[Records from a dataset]
== Segment start ==

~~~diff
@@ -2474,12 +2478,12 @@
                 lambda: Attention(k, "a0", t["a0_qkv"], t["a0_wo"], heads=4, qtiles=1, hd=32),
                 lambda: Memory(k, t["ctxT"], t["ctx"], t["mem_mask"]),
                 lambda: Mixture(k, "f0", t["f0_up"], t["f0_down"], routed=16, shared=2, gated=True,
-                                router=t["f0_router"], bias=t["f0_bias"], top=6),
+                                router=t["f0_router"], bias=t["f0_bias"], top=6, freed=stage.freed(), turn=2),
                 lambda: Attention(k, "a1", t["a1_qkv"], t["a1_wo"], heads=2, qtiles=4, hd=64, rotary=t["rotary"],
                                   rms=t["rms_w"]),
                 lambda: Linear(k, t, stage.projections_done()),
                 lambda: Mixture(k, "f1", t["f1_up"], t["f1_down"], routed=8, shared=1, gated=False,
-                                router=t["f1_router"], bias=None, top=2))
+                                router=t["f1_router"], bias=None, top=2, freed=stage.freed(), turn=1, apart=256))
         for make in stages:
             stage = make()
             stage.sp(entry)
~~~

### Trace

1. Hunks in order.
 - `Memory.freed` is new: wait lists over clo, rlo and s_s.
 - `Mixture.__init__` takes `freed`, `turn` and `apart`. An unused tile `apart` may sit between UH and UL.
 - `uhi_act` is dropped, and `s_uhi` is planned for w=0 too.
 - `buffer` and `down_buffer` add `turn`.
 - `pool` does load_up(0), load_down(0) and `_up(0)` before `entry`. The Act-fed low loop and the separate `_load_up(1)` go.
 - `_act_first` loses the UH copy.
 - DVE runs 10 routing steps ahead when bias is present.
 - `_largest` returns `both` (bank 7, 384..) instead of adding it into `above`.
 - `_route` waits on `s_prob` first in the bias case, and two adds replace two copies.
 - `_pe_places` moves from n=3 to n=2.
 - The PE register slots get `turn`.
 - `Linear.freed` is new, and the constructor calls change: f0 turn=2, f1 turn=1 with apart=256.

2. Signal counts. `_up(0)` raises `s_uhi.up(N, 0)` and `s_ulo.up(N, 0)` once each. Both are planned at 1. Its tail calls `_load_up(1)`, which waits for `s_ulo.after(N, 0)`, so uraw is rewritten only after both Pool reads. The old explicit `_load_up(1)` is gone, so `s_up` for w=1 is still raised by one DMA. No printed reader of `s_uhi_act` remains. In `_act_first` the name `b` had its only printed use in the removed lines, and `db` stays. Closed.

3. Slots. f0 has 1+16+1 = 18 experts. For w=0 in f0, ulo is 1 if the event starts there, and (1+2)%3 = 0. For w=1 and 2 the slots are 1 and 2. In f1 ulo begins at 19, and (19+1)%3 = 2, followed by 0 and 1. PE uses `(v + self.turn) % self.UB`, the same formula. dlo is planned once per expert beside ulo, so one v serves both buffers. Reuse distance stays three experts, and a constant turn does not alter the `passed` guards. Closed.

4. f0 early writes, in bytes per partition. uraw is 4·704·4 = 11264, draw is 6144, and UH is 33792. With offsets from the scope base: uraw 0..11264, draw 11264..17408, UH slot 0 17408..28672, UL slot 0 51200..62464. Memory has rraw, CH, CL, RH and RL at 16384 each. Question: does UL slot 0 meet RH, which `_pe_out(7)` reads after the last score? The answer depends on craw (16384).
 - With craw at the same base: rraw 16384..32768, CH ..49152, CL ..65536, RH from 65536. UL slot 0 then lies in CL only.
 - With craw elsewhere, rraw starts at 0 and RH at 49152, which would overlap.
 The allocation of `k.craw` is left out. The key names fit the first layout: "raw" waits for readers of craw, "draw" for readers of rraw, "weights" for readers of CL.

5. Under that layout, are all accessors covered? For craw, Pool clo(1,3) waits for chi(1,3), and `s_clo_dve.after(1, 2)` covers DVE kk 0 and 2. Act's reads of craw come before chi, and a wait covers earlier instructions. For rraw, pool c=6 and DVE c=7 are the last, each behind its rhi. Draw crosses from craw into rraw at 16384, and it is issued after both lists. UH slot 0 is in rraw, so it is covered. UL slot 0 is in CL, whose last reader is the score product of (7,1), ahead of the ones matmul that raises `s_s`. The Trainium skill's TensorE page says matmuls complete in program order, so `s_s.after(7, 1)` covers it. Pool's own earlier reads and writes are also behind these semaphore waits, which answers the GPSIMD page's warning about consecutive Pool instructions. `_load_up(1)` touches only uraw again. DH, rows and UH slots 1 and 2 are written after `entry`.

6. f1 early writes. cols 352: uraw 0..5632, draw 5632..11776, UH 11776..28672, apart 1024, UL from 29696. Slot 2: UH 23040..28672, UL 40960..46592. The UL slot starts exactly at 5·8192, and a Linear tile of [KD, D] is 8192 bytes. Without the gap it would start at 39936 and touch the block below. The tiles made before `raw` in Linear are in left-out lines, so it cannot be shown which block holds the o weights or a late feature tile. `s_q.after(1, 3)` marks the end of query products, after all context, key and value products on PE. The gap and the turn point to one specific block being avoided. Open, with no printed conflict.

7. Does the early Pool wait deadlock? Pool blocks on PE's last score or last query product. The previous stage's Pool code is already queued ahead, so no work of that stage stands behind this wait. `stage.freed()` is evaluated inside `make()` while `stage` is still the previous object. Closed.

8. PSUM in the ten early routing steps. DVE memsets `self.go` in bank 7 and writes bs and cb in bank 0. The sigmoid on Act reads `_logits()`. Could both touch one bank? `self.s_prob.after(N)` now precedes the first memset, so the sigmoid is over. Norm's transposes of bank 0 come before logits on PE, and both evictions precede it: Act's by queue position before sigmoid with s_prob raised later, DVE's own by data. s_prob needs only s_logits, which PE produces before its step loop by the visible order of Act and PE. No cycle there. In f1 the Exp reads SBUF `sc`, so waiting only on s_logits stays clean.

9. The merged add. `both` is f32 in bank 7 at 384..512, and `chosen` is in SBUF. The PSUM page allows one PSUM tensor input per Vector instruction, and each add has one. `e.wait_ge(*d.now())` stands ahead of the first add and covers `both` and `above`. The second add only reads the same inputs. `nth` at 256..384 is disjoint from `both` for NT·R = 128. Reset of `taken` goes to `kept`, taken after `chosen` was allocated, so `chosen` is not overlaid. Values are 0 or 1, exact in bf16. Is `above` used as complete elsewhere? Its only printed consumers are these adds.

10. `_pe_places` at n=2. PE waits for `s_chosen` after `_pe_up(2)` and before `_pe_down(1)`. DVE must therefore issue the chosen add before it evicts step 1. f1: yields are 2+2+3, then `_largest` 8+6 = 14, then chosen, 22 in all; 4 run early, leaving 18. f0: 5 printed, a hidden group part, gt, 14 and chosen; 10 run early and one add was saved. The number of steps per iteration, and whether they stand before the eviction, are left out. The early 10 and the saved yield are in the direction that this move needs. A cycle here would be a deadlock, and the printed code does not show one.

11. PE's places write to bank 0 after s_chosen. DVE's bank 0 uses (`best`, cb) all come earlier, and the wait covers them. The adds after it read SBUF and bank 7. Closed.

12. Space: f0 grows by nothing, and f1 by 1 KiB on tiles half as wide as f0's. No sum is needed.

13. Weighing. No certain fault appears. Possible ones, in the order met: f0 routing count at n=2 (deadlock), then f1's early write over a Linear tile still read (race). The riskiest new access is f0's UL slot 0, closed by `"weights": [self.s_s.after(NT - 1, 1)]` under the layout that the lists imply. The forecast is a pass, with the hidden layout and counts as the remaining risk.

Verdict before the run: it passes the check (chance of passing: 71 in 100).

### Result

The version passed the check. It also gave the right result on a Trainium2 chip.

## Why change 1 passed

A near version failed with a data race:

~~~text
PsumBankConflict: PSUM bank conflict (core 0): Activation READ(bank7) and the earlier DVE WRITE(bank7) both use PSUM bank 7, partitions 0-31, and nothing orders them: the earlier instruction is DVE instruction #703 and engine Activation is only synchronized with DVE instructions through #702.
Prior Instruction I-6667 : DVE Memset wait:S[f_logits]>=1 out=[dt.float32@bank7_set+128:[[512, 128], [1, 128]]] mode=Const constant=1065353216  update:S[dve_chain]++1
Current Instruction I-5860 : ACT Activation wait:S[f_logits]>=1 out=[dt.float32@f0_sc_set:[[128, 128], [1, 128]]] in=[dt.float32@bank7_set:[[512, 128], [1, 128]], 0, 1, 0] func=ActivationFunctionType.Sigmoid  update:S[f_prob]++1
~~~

== Segment end ==

Task details: Go through the entries above and count the lines containing the word "calls"; give only that count.

Finished task: 2